Jean-Pierre Jeunet versus Guillermo Del Toro : qui plagie qui ?

Jean-Pierre Jeunet a récemment accusé Guillermo Del Toro et son film The Shape of Water d'avoir plagié Le fabuleux destin d'Amélie Poulain, qui lui-même à sa sortie avait été accusé de plagiat. Explications, vidéos à l'appui.

Interrogé dans Ouest France sur les ressemblances entre ses longs-métrages et l'Oscar du meilleur film, Jean-Pierre Jeunet ne cache pas un petit agacement : « effectivement il y a un petit côté au début avec le peintre, l’appartement, la jeune fille un peu candide… ». Mais il ajoute : « Quand il pique la scène du couple assis au bord du lit qui danse avec les pieds, avec la comédie musicale en arrière-plan à la télé, c’est tellement copié-collé de Delicatessen […]. » 
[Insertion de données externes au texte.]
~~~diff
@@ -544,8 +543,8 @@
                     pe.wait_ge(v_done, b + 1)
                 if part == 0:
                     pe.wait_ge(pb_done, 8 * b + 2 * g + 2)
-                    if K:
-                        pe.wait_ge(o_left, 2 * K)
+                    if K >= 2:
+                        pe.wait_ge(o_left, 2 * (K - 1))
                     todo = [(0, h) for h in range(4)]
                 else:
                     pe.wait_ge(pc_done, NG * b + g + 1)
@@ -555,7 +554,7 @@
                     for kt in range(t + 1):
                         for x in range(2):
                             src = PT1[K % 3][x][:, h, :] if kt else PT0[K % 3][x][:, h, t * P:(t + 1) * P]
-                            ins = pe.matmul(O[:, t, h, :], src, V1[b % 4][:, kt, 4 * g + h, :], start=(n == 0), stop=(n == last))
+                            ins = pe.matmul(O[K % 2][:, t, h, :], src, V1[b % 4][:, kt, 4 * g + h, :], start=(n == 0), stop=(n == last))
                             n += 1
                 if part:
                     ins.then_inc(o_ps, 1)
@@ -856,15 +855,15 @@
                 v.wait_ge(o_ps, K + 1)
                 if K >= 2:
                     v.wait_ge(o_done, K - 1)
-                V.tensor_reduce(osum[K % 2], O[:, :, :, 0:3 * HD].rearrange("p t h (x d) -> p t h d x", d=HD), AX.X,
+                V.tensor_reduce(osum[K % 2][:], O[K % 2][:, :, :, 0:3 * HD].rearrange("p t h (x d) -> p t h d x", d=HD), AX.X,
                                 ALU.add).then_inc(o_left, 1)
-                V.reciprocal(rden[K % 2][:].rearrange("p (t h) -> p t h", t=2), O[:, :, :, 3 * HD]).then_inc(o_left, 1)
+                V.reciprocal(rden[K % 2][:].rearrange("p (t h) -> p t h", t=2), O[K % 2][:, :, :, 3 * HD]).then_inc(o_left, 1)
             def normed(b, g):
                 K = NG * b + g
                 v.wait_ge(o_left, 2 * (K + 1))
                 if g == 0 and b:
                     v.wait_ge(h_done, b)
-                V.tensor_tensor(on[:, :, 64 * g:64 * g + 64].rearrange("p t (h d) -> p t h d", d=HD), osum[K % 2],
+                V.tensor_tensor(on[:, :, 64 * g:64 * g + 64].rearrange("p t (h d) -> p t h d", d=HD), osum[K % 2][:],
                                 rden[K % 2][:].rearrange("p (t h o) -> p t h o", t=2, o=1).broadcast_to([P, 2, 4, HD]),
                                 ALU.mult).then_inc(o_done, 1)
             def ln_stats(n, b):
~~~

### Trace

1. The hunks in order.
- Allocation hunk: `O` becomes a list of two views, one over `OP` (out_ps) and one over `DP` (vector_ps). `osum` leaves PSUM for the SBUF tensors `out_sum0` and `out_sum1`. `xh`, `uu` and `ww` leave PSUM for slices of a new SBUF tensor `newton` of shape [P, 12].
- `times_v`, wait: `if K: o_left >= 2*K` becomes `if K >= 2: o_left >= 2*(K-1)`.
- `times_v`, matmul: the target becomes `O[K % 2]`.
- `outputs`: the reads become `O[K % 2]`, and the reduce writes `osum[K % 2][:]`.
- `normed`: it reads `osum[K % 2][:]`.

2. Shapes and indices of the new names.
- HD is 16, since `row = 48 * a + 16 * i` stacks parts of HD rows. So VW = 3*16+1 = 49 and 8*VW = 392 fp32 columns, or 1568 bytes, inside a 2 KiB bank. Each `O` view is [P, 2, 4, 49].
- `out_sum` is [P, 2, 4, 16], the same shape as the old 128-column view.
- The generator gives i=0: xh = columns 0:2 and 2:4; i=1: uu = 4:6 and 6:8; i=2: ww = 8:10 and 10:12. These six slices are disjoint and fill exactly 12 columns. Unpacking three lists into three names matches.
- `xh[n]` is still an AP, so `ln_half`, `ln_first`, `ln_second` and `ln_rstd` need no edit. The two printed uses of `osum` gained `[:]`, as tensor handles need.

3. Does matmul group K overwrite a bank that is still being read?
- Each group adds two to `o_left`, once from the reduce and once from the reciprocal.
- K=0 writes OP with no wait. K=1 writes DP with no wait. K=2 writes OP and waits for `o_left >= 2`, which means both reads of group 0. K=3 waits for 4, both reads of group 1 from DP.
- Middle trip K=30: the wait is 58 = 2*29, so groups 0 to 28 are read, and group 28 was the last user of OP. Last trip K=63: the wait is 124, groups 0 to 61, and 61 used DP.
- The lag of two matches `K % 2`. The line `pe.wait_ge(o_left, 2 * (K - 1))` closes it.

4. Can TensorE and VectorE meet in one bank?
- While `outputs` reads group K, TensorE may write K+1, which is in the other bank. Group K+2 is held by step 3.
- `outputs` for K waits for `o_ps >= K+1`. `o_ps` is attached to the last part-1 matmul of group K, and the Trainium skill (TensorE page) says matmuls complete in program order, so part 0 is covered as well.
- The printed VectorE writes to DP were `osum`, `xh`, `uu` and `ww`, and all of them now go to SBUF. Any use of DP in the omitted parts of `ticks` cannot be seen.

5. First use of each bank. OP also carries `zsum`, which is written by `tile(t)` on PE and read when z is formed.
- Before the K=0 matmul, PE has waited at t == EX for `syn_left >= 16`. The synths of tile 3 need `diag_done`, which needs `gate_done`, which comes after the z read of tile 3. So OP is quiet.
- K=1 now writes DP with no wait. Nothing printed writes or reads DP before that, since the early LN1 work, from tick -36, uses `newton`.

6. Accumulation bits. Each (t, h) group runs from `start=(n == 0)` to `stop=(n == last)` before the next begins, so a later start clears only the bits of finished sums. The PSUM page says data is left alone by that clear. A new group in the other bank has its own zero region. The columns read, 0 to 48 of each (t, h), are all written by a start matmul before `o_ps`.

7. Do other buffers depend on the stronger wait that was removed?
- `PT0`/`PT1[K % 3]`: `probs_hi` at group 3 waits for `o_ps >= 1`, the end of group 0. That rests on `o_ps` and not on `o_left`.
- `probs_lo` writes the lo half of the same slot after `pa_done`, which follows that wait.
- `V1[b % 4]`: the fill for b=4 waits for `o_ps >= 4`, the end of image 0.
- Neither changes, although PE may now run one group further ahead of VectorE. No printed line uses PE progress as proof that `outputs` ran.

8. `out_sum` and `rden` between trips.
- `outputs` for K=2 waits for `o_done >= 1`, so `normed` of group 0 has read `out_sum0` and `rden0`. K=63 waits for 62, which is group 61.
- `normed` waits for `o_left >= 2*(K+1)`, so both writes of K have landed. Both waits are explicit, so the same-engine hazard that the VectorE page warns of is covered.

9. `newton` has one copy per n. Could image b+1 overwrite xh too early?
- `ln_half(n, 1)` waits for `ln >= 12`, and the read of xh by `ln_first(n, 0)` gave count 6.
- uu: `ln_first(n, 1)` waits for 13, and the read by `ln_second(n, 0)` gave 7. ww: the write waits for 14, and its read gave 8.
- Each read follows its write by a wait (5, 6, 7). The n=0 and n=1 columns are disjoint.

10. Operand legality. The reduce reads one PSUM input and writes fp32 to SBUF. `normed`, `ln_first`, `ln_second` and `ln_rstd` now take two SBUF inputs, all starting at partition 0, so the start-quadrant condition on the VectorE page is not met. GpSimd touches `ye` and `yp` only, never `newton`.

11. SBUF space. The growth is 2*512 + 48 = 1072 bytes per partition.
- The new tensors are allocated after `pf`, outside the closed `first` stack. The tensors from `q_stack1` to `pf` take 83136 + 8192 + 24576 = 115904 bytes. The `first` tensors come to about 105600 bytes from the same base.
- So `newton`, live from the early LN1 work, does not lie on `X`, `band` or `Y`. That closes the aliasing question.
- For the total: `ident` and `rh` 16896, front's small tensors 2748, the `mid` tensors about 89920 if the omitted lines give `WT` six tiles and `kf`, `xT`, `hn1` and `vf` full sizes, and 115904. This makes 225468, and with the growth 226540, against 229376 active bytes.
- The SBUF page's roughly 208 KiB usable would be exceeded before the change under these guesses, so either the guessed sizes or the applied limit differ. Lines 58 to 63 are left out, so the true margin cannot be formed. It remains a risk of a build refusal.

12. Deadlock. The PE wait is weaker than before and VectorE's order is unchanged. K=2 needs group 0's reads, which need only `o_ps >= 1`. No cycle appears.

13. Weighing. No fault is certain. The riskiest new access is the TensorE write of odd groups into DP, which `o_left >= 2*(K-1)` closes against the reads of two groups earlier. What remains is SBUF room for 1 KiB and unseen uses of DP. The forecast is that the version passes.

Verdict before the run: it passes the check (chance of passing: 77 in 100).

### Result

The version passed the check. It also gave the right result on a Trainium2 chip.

D'autres ont également accusé Guillermo Del Toro de plagiat : une vidéo rassemble d'ailleurs ses “emprunts”. Le réalisateur a finalement répondu à Jean-Pierre Jeunet qu’il n’a rien pris aux autres, affirmant notamment : « c’est Terry Gilliam qui nous a tous influencés ». 

 

Jean-Pierre Jeunet n’a pas l’intention d’attaquer Del Toro en justice et reconnait que la scène de la salle de bain dans Delicatessen « était déjà dans un vieux Laurel et Hardy. Je ne l’ai réalisé que des années plus tard en le voyant. » Jean-Pierre Jeunet a sans doute la mémoire courte puisqu'il avait lui-même été accusé de plagiat lors de la sortie du Fabuleux destin d'Amélie Poulain.

Amélie, plagiat d'un court-métrage ?

Tout commence dans les années 80 avec Michel Folco, écrivain, photographe et collectionneur compulsif, qui collecte les photos déchirées et abandonnées dans et autour des Photomaton. Il les colle dans un album publié par la suite. Au début des années 90, il le montre à Jean-Pierre Jeunet.

En 1993, Sébastien Nuzzo, auteur de théâtre, acteur et metteur en scène, réalise son premier court métrage Lucille et le photomaton, sélectionné dans plusieurs festivals et diffusé sur plusieurs chaînes de télévision. 

En 2001, il voit en salle Le fabuleux destin d’Amélie Poulain. Il estime que trop d’éléments rappellent son film pour que ce soit un hasard : l’héroïne naïve et décalée, la recherche d’un inconnu qui abandonne ses portraits tirés dans les cabines de Photomaton et qui se révèle en être le réparateur, l’histoire racontée en voix off, les regards et les répliques de l’héroïne face caméra. Son courrier à Jean-Pierre Jeunet reste sans réponse. En 2003, il perd le procès qu’il lui intente pour plagiat.

En 2009, il accuse à nouveau Jean-Pierre Jeunet d’avoir également plagié cette fois un court métrage de 1998, Agathe Tricote, de Catherine Lecoq : une jeune femme, pour réveiller la vie d’une vieille dame, fait “voyager” un nain de jardin en lui faisant parvenir des cartes postales prétendument envoyées du monde entier par la statuette disparue – ce qui rappelle bien sûr les “Polaroid” du nain de jardin de son père qu’Amélie lui fait parvenir.

Tous cela nous incline à penser que si l’art est en éternel évolution, il est aussi fait d’héritages, de réminiscences, d’influences, de variations sur un thème. Claude Debussy n’aurait pu exister sans la musique russe, les airs folkloriques, les musiques orientales et le jazz. Picasso reprenant Velasquez, Delacroix, Goya ou Courbet n’a jamais été accusé de plagiat. Le 7e art est peut-être trop jeune pour assumer son histoire.